I'd personally consolidate something like:

{
  publisher,
  name,
  version,
  arch ? "",
  sha256 ? "",
  hash ? "",
  signatureHash ? "",
}@mktplcExtRef:
let
  archurl = (if arch == "" then "" else "?targetPlatform=${arch}");
  baseUrl = "https://${publisher}.gallery.vsassets.io/_apis/public/gallery/publisher/${publisher}/extension/${name}/${version}/assetbyname";
in
fetchurl {
  # VSIX package fetch arguments (for fetchurl)
  url = "${baseUrl}/Microsoft.VisualStudio.Services.VSIXPackage${archurl}";
  inherit sha256 hash;
  # The `*.vsix` file is in the end a simple zip file.
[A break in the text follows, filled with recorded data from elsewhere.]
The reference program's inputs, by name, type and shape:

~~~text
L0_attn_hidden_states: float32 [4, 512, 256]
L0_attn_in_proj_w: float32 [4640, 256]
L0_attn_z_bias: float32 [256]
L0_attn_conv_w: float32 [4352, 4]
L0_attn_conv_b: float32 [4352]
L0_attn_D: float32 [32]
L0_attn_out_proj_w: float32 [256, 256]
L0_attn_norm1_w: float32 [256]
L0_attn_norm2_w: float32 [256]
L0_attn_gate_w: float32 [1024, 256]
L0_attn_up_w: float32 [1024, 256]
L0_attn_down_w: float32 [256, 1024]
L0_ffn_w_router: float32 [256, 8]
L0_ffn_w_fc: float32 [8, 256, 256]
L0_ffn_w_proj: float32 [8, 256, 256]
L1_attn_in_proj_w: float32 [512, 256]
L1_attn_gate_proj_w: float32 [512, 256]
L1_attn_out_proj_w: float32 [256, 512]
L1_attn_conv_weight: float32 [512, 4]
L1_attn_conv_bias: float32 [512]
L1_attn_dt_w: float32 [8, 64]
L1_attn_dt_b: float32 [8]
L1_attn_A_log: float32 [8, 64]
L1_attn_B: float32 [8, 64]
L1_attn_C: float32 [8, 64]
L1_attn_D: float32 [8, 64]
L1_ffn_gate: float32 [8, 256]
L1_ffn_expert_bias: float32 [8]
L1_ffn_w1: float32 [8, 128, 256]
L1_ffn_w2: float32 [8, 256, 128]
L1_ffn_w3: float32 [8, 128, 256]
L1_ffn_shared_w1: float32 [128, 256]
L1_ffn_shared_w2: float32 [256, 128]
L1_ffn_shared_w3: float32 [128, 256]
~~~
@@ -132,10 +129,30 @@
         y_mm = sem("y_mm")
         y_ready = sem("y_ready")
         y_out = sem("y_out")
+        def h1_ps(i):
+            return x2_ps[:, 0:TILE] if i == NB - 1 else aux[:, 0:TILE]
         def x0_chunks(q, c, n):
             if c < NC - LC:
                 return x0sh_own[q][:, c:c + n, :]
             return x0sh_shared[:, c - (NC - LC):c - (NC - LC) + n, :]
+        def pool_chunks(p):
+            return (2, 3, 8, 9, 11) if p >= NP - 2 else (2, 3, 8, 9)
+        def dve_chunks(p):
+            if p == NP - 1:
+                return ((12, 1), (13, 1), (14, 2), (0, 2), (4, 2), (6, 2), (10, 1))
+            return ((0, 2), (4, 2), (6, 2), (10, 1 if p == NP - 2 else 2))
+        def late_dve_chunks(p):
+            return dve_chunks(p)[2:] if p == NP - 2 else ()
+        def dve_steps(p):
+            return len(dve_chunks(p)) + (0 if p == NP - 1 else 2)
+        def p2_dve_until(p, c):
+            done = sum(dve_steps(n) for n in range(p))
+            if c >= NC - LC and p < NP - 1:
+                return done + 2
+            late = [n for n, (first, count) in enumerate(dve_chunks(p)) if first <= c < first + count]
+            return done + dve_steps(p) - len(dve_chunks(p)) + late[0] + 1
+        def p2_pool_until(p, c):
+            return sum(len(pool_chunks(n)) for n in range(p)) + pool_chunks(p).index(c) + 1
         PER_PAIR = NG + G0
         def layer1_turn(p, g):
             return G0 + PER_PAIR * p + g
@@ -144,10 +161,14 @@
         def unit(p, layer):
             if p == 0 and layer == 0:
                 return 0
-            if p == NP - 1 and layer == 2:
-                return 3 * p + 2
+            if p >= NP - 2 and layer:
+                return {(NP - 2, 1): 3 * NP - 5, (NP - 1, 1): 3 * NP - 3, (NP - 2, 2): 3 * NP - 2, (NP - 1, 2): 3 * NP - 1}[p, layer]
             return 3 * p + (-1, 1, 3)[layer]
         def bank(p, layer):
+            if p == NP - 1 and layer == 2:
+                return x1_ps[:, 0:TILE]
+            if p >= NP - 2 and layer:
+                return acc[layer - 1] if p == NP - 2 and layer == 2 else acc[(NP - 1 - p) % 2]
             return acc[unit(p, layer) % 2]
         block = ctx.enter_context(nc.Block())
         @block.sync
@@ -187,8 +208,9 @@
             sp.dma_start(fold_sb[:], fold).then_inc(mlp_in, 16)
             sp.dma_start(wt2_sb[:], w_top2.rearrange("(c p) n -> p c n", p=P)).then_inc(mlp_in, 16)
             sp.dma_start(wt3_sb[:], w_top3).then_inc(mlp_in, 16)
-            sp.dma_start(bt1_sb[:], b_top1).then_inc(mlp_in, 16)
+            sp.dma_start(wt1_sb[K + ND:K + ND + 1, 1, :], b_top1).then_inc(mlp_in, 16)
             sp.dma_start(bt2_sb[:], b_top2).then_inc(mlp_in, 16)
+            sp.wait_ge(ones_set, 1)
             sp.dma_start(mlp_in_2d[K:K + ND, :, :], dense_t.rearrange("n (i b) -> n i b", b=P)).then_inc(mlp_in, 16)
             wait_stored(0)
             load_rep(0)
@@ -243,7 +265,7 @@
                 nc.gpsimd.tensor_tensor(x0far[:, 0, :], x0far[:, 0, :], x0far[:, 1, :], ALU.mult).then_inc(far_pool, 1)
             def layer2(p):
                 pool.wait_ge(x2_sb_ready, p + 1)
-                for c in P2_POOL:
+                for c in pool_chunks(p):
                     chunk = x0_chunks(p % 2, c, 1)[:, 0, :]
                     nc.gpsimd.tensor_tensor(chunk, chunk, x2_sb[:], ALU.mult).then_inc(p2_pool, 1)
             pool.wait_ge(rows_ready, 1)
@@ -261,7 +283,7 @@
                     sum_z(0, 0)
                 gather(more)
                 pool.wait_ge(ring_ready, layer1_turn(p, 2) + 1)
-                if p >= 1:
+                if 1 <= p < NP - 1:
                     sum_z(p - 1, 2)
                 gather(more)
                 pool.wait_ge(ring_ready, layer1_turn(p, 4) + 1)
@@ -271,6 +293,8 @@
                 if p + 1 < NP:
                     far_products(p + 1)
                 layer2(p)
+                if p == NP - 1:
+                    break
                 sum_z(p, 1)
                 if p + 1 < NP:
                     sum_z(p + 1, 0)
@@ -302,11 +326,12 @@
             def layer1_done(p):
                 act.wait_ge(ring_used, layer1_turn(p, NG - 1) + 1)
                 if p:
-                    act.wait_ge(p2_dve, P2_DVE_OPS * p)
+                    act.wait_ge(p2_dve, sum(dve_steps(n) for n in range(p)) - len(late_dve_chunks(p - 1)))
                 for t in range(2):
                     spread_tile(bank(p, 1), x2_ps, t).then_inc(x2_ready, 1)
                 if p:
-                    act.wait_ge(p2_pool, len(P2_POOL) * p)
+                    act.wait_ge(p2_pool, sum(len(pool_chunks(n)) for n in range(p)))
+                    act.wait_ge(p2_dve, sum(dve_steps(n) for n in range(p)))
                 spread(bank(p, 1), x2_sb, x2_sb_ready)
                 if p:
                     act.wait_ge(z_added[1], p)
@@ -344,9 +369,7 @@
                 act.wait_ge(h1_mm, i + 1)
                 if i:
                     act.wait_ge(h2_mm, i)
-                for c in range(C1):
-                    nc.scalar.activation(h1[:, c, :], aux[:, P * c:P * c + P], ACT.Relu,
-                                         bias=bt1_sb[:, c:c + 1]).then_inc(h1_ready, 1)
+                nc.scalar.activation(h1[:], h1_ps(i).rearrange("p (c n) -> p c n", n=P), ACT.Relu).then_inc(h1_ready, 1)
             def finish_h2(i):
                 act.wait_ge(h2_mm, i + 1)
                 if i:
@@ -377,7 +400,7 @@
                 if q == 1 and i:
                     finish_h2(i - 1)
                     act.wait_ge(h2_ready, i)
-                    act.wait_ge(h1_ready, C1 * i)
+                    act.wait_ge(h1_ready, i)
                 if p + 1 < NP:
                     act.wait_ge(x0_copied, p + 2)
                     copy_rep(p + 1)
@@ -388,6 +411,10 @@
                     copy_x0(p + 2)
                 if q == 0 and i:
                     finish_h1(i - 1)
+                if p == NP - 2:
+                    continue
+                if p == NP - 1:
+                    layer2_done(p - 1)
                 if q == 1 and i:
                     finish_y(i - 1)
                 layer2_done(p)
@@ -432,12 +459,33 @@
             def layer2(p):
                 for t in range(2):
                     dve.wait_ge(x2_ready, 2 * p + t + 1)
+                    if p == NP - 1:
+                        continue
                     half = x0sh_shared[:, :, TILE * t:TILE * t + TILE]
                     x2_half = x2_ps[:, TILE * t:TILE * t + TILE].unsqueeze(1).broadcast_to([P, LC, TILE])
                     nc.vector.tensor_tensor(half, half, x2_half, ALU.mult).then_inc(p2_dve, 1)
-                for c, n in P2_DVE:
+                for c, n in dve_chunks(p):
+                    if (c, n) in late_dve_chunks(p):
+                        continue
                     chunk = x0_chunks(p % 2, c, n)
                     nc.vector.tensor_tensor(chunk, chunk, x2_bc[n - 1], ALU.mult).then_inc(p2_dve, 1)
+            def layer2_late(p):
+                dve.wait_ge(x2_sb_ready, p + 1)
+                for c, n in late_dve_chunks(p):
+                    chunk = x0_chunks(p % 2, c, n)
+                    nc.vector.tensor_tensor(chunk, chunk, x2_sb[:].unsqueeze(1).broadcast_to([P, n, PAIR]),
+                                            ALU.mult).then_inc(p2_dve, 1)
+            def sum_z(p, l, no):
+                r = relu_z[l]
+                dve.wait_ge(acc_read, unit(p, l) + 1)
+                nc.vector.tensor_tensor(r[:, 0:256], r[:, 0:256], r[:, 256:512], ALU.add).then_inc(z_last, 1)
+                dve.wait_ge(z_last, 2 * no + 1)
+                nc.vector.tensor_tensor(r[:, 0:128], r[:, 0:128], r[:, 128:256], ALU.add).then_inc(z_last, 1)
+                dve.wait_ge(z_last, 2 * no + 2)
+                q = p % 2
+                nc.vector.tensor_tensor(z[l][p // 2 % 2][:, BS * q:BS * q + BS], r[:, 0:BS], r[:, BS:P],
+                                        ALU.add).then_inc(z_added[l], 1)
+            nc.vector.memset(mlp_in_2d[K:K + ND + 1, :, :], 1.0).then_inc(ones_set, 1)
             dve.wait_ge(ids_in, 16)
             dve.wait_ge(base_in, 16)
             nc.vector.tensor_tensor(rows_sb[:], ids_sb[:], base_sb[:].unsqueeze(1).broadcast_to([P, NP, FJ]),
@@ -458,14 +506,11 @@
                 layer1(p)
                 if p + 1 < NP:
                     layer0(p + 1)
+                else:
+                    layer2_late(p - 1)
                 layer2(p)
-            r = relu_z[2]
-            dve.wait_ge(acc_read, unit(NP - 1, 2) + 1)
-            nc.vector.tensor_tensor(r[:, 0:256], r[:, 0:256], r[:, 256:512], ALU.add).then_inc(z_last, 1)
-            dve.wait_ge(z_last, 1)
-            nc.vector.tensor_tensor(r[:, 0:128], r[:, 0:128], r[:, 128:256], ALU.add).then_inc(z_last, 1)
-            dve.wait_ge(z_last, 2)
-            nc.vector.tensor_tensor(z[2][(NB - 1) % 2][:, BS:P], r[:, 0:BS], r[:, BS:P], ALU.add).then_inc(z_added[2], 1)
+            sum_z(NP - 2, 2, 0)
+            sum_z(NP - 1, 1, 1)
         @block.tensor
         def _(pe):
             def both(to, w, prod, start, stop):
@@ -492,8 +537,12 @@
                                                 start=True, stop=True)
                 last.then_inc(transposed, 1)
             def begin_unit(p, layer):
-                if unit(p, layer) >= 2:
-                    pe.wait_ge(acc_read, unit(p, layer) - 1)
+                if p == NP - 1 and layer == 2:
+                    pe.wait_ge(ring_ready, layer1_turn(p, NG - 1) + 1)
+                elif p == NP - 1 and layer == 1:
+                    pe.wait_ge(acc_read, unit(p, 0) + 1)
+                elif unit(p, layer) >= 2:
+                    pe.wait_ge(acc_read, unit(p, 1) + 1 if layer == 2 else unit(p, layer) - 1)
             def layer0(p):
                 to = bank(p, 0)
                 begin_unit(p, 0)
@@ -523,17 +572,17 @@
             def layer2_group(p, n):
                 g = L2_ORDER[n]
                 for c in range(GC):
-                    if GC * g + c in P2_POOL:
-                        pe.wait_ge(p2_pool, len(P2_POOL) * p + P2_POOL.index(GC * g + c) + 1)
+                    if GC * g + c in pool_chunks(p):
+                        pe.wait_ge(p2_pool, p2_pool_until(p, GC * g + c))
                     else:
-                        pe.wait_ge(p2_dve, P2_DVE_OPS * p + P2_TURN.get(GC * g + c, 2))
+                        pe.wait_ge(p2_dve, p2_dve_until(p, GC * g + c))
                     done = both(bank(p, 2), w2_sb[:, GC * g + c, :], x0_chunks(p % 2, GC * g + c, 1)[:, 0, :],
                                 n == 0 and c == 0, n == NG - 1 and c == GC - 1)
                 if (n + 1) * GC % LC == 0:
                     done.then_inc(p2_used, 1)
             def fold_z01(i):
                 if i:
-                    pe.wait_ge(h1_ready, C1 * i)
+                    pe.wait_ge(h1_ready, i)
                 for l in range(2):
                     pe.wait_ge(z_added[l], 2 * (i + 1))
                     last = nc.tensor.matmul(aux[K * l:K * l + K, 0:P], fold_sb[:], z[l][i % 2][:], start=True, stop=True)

Force it using .vsix extension
  # so that existing `unpackVsixSetupHook` hooks takes care of the unpacking.
  name = "${publisher}-${name}.vsix";

  passthru = {
    ${if signatureHash == "" then null else "signature"} = fetchurl {
      url = "${baseUrl}/Microsoft.VisualStudio.Services.VsixSignature${archurl}";
      name = "${publisher}-${name}.sigzip";
      hash = signatureHash;
    };
  };
}

Removing the overly-abstracted mktplcExtRefToFetchArgs.nix file unless it is actually used by several places.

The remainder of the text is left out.